In this article, I offered a simple and powerful AI framework that sales leaders can use to meet and exceed their goals through better planning, prioritizing, and ideating. Planning is about predicting what will happen so that you can be adequately prepared. Prioritizing, or targeting is about identifying the best opportunities for action.
Put another way, planning is about accepting what will happen, while prioritizing is about finding the right opportunities to change what will happen. For instance, if I know that a valuable customer is likely to churn, planning allows me to prepare for that eventuality. Prioritizing allows me to target that customer with an intervention that will compel them to stay.
Ideating, on the other hand, focuses on generating ideas for effective interventions. It’s one thing to identify a valuable customer as one who should be saved. It’s another to know how to save that customer.
Ideation through AI can be tremendously valuable. By identifying the factors that relate to an outcome, we can start to generate potential solutions that lead to better outcomes. Better outcomes can be anything that’s important to a business – less customer churn, more closed deals for a sales team, lower mortality for a hospital, fewer machine failures for a manufacturer, and so on.
Often, the factors that relate to the outcome are referred to as “drivers.” By examining drivers of an outcome, we often can come up with ideas about how to cause good outcomes to occur.
For instance, imagine that an AI model reveals three factors that are related to whether salespeople beat their quota in a given month:
Driver 1: whether that salesperson has engaged in a sales training program
Driver 2: how many times the salesperson has called or visited their customers
Driver 3: the salesperson’s number of years of selling experience.
It is helpful to note that Drivers 1 and 2 are behaviors. Driver 3 is a characteristic, or demographic. How can these drivers be used to generate new and valuable ideas? First and foremost, we must recognize the difference between causation and correlation.
For Driver 1, Imagine that those who attend the training sell more than those who don’t. Does this mean that the training is effective? Maybe. Perhaps the training is full of great information that causes the salesperson to more effectively convey the benefits of the product to the customer. If the training is, indeed, effective, then a company might be wise to mandate it for the entire sales team.
However, just because the training is correlated to higher performance doesn’t mean that the training necessarily causes higher sales. It is entirely possible that only the most motivated sellers choose to attend the training. If so, then their sales success might not be due to the training, but rather to their pre-existing level of ambition and motivation. If more motivated sellers take the training and less motivated sellers don’t, we would be foolish to conclude that the training was necessarily the cause of the difference in performance.
In this case, there is a third, separate factor (motivation) that is related to the outcome. It would be unfortunate for a sales team to mandate training that, in fact, was not actually effective.

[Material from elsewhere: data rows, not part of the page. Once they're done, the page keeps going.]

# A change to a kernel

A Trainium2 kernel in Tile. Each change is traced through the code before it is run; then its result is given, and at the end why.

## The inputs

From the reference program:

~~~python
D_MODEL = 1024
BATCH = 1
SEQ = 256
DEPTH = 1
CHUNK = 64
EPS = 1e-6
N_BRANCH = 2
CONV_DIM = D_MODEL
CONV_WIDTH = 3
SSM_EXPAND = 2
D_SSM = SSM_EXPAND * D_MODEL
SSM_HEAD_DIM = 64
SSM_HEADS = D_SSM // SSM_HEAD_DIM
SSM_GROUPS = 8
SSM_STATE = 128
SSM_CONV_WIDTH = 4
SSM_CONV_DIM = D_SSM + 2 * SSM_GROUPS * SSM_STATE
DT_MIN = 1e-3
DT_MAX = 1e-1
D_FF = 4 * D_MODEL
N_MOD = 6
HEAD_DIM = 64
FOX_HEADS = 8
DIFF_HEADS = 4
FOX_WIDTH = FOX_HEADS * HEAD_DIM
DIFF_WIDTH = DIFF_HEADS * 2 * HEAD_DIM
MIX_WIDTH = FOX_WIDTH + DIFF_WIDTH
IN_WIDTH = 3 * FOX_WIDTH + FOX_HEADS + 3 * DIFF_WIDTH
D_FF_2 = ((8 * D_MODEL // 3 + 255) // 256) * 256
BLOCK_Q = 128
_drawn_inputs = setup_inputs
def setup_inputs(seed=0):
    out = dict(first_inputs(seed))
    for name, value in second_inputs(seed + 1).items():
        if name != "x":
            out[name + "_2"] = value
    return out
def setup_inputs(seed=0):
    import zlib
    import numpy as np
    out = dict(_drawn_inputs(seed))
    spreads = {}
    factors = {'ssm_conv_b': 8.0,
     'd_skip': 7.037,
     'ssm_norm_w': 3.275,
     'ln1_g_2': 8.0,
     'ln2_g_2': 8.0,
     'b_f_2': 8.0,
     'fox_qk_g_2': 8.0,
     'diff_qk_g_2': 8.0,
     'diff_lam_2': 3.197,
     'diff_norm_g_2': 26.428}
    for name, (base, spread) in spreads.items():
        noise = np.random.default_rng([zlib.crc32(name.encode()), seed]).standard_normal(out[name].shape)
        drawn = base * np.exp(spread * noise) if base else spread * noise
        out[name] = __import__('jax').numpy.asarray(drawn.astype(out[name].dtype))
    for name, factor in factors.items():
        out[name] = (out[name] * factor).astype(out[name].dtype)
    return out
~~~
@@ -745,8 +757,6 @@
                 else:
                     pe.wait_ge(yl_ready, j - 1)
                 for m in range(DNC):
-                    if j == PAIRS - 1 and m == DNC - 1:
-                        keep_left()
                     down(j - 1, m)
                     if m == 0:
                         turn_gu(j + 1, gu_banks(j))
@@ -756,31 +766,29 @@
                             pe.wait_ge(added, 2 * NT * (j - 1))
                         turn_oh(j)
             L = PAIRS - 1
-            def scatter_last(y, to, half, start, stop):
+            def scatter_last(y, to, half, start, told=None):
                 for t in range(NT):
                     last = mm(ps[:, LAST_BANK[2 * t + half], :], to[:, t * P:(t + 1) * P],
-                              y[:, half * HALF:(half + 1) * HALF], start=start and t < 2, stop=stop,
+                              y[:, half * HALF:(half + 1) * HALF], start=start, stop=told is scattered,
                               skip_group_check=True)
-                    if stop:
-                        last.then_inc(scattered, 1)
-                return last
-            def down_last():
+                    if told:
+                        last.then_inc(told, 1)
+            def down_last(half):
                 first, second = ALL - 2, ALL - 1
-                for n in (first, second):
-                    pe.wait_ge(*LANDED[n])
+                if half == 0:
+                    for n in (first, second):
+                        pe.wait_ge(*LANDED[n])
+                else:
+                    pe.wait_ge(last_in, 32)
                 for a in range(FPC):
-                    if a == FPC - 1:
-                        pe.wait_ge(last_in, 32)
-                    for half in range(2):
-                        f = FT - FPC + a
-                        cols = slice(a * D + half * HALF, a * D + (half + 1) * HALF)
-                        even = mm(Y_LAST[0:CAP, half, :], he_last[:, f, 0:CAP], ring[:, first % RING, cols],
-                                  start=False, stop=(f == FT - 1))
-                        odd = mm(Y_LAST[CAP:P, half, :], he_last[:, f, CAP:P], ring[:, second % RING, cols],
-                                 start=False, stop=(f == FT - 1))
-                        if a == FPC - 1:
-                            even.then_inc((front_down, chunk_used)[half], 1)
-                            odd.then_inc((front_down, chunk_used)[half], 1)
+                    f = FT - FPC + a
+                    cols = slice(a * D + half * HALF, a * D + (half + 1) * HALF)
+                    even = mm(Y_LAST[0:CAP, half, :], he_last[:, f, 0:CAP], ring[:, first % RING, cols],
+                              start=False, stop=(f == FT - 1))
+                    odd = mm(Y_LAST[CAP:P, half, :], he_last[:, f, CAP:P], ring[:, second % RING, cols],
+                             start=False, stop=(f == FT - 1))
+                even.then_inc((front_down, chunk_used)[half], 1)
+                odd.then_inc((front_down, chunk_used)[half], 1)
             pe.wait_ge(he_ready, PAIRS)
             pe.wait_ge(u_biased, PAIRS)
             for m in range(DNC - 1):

Consider Driver 2: the greater the frequency of sales calls, the more likely a deal will close. Does this mean that placing more calls will yield more closed deals? Perhaps – it is possible that more calls give the customer more insight into the offering and the seller a greater chance to develop a fruitful relationship.
On the other hand, it is possible that only serious buyers will spend time regularly engaging with the sales team. And a seller will only place sales calls to buyers who demonstrate high levels of interest. Here, more sales calls don’t cause a customer to be more interested; rather, high levels of customer interest cause a salesperson to call more frequently. This is often referred to as reverse causation. In this case, asking your team to place more sales calls than normal would likely yield no benefit.
A business experiment consists of rigorously assessing the effectiveness of an initiative (training, more sales calls, etc.) by creating two randomly selected groups and assigning one to receive the initiative and one to not receive the initiative. For instance, to test whether Driver 1, a sales training program, is effective, we would want to randomly assign some sellers to take the training and some sellers to not take the training. If the training group were to outperform the non-training group, this would be good evidence that the training was an effective way to boost sales. In some cases, experiments are not feasible, requiring technical, second-best, analyses to assess whether an initiative actually works.
How, then, can we know whether an initiative is truly effective at causing good outcomes?
In short, the best answer to this is to run a business experiment, described in the sidebar. Business experiments are excellent ways to move from ideation (“here’s a possible solution”) to knowledge of whether a solution is truly effective.
Driver 3 tells us that salespeople with more experience tend to sell more. “Years of experience” is a characteristic, not a behavior, so we no longer care about causation versus correlation. (Since we cannot change someone’s age, it doesn’t matter if changing their age would cause sales to increase.). However, demographics still have a valuable role in ideation. Here, we can explore the reasons why experience matters. This could lead to more effective training or best practices for less experienced sellers. Often, drivers provide opportunities for more learning, instead of directly actionable insights.
AI-fueled ideation is a powerful tool. It allows us to find stories, trends, and phenomena that, without computational sophistication, would remain hidden from the human eye. By knowing what factors relate to important outcomes, we can empirically generate ideas that lead to more business success.